A Court Victory for Gay Marriage
This article is from the archive of The New York Sun before the launch of its new website in 2022. The Sun has neither altered nor updated such articles but will seek to correct any errors, mis-categorizations or other problems introduced during transfer.
A judge in Albany has ruled that New York State should recognize the marriages of same-sex couples whose ceremonies were performed out of state.
The decision, released this morning, comes in one of about half a dozen cases across the state that test whether local or state government must honor gay marriages or civil unions performed in other states or abroad. Judges to take up that question have ruled both ways.
The New York Legislature has not authorized same-sex marriage.

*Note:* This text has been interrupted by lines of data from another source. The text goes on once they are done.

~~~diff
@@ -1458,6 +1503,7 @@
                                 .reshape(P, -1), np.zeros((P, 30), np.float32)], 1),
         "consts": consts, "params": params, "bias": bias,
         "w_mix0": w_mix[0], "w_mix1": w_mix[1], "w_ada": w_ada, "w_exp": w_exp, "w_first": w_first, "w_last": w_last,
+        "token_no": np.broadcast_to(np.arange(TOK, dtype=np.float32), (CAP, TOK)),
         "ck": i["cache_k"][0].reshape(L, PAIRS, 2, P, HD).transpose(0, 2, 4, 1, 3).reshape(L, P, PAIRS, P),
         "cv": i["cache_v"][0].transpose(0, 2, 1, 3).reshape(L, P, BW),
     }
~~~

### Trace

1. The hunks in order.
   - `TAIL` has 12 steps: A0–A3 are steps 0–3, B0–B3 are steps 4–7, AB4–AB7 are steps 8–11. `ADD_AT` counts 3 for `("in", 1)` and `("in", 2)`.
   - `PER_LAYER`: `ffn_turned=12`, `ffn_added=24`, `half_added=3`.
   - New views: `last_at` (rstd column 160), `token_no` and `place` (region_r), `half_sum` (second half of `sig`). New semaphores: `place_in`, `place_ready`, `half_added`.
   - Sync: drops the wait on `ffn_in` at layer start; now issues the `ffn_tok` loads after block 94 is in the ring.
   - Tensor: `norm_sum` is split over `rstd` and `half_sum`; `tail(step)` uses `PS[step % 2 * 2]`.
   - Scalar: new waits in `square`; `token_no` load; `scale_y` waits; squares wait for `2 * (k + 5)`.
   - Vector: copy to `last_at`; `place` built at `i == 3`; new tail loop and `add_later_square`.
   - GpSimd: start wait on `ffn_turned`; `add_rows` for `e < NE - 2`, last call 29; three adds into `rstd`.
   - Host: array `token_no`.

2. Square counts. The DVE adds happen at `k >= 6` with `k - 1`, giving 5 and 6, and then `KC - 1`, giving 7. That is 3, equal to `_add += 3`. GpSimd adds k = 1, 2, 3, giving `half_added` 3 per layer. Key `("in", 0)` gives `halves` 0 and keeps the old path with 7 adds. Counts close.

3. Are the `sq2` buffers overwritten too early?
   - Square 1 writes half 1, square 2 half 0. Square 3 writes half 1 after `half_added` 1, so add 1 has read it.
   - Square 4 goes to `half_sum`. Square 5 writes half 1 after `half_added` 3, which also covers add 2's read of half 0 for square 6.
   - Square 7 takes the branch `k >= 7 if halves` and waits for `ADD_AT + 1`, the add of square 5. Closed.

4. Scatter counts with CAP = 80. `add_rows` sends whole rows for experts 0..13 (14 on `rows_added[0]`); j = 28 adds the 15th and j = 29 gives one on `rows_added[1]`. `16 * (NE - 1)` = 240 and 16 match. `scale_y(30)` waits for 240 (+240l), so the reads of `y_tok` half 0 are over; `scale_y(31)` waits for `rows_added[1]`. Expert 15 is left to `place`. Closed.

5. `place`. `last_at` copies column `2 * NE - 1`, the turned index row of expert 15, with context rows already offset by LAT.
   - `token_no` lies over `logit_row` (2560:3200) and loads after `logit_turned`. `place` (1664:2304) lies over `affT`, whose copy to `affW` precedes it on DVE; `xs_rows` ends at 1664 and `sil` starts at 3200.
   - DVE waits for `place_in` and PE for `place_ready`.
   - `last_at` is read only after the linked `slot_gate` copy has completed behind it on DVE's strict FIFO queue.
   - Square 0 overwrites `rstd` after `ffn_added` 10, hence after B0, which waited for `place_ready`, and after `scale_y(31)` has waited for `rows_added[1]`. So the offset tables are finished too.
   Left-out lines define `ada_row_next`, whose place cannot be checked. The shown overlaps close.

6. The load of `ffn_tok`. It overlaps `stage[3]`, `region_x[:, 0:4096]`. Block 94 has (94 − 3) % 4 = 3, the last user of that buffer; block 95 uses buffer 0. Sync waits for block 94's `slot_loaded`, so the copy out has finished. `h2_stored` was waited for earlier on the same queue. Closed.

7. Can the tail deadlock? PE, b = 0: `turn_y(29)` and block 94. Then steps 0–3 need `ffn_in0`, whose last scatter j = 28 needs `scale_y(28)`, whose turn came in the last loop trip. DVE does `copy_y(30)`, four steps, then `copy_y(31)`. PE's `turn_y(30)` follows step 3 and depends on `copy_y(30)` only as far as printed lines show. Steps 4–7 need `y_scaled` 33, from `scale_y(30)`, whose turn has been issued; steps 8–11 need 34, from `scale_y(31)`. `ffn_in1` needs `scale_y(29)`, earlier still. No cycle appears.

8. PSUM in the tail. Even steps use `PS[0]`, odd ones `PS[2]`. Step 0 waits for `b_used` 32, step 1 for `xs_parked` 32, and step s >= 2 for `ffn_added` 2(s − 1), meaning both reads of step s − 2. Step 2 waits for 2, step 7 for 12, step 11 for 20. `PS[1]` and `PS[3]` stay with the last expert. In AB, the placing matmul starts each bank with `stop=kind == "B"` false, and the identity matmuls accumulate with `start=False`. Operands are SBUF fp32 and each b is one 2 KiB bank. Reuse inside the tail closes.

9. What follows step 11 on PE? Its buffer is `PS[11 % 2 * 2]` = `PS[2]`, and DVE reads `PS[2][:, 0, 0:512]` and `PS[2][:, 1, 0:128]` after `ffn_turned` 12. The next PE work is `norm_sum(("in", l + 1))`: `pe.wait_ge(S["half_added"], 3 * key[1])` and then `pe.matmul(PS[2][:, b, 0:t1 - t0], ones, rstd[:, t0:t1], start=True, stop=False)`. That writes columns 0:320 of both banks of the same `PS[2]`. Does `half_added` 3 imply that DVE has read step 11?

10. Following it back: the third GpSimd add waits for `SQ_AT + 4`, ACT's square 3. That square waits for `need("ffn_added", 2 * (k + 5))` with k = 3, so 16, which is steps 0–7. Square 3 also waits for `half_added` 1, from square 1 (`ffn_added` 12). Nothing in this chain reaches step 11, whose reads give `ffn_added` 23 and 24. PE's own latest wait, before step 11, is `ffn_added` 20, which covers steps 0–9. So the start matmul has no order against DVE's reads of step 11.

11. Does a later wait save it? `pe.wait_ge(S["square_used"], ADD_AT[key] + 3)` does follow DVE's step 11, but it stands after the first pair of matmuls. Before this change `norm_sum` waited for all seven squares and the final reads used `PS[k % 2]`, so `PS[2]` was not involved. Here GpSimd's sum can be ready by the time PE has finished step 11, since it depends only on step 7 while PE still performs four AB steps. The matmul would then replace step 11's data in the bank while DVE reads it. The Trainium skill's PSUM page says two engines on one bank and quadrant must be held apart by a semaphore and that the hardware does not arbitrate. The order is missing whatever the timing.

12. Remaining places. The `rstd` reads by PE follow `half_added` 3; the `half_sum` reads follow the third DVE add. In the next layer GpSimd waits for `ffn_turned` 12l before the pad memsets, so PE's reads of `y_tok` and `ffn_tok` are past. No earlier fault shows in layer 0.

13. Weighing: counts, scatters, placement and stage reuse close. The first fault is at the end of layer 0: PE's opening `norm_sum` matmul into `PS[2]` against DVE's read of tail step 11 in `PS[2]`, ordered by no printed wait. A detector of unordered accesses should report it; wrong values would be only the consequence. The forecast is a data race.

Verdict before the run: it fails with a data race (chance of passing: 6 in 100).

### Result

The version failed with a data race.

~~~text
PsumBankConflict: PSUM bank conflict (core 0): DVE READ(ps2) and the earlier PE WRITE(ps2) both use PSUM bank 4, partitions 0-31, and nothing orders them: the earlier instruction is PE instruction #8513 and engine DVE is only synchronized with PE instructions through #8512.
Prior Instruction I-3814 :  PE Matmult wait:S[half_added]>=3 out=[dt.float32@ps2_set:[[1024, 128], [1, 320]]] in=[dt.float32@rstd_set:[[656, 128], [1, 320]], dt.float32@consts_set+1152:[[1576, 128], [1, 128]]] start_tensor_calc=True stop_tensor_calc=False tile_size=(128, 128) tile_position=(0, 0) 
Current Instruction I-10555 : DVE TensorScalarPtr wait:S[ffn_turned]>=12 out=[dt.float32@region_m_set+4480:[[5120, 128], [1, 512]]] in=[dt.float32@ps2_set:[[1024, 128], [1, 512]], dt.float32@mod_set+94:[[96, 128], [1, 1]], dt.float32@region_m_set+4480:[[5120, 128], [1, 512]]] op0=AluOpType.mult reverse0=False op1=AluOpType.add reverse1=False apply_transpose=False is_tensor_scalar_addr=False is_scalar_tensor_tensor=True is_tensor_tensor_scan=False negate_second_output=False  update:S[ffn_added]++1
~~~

And a landmark 2006 decision by the New York Court of Appeals held that the state Constitution does not provide same-sex couples with the right to marriage. But that decision did not say whether New York State should recognize same-sex marriages performed elsewhere.
The decision today by Judge Thomas McNamara held that state employees who entered into same-sex marriages out of state should be treated as married for the purposes of collecting benefits under the New York State Retirement System. The decision upholds a 2004 policy of the comptroller’s office. That policy was challenged by a Scottsdale, Az.-based organization that opposes same-sex marriage, the Alliance Defense Fund, following the 2006 ruling on same-sex marriage in New York State.
Judge McNamara ruled that the principal of comity required that New York recognize marriages performed elsewhere even though those marriages cannot be performed in New York. The decision today does not explicitly cover civil unions.